++++ Provided records ++++

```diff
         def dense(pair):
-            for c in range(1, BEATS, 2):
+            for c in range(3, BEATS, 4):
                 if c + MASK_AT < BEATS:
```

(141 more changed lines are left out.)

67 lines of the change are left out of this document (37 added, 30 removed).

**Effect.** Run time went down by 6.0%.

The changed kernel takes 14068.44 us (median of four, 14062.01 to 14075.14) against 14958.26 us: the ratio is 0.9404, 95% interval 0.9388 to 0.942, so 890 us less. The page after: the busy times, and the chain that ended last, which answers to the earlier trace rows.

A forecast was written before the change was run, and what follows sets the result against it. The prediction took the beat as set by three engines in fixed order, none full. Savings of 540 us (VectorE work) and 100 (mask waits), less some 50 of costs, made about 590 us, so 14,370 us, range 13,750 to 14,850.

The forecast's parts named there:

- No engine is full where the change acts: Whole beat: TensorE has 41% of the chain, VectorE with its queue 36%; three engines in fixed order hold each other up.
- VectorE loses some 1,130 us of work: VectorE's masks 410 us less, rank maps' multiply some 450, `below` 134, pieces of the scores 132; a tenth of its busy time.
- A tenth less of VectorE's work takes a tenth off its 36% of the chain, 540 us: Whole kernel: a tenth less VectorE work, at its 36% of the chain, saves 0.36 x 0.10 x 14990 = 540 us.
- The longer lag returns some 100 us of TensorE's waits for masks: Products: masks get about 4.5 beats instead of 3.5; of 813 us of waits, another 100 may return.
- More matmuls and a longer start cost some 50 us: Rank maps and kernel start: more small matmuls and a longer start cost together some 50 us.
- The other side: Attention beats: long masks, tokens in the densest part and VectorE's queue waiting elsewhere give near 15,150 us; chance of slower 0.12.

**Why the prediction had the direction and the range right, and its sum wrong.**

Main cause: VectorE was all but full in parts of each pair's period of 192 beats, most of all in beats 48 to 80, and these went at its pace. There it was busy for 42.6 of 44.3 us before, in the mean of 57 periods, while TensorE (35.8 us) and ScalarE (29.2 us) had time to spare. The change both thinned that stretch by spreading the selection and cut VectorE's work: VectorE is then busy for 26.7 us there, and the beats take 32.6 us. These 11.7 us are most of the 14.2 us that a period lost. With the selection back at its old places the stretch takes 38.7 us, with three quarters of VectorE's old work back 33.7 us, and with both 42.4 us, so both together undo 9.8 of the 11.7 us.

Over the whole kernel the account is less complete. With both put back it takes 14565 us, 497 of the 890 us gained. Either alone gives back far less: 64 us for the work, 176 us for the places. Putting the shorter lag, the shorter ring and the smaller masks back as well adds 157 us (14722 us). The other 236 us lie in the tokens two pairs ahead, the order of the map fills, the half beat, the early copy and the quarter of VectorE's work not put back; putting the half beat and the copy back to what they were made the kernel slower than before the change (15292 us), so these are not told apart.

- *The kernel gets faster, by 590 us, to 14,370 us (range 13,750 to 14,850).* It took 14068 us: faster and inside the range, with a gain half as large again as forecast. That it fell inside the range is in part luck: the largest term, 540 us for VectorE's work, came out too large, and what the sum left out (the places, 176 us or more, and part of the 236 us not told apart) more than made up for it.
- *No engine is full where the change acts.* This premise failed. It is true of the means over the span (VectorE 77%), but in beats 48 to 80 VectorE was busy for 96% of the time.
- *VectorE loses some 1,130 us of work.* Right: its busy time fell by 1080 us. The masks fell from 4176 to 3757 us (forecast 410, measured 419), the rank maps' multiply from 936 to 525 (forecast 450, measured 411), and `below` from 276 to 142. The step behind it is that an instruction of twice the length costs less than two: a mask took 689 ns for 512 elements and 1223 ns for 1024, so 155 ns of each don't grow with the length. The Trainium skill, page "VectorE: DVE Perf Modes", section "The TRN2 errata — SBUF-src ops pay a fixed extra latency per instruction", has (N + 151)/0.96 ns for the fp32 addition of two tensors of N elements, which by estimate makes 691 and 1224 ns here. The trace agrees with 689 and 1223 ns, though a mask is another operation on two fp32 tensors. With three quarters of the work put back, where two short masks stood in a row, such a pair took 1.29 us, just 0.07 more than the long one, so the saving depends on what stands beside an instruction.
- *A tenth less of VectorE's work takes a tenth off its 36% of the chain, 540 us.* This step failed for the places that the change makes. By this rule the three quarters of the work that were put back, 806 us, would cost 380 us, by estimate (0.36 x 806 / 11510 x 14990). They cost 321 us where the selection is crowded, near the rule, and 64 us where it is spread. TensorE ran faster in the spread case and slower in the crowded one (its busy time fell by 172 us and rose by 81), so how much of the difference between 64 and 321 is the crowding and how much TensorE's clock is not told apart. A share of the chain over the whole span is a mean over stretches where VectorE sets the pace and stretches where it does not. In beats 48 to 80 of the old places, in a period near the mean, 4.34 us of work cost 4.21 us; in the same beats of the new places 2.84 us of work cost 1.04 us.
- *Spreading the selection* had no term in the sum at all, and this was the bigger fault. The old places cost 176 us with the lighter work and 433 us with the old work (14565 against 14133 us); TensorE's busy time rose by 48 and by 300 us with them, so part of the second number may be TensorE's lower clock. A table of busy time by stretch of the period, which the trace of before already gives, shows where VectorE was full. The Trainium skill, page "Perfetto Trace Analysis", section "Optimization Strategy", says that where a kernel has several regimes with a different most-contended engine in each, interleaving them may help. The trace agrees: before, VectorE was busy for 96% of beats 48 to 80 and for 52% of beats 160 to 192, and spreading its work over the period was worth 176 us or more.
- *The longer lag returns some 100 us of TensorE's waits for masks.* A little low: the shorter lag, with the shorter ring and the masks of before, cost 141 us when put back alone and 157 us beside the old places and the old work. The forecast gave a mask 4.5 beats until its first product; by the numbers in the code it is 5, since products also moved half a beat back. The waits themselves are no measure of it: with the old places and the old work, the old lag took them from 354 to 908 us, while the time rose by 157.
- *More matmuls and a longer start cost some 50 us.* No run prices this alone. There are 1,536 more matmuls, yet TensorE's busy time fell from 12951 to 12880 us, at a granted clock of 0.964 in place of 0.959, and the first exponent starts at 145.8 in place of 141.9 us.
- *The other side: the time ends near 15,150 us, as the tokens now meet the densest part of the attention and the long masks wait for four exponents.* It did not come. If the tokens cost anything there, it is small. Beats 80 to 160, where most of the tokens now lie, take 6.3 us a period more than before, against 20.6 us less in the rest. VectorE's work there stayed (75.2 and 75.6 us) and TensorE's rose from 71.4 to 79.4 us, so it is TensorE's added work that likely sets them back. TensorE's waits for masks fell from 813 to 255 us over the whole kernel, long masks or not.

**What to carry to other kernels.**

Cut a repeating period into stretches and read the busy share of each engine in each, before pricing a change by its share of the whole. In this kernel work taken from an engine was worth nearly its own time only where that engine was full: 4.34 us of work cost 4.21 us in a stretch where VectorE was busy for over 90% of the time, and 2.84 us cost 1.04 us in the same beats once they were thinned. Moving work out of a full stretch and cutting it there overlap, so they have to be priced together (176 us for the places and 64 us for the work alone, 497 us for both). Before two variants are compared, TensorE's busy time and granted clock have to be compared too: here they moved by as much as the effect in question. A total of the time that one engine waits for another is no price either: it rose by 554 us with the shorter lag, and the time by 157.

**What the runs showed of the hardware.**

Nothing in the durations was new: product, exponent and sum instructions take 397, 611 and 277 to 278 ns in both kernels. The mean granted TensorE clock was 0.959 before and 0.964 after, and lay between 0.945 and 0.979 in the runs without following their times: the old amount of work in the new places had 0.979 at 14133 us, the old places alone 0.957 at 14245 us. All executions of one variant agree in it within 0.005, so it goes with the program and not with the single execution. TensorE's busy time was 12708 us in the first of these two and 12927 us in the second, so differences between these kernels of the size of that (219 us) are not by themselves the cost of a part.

++++

Return each line above where the word "acts" shows up.

- No engine is full where the change acts: Whole beat: TensorE has 41% of the chain, VectorE with its queue 36%; three engines in fixed order hold each other up.
- *No engine is full where the change acts.* This premise failed. It is true of the means over the span (VectorE 77%), but in beats 48 to 80 VectorE was busy for 96% of the time.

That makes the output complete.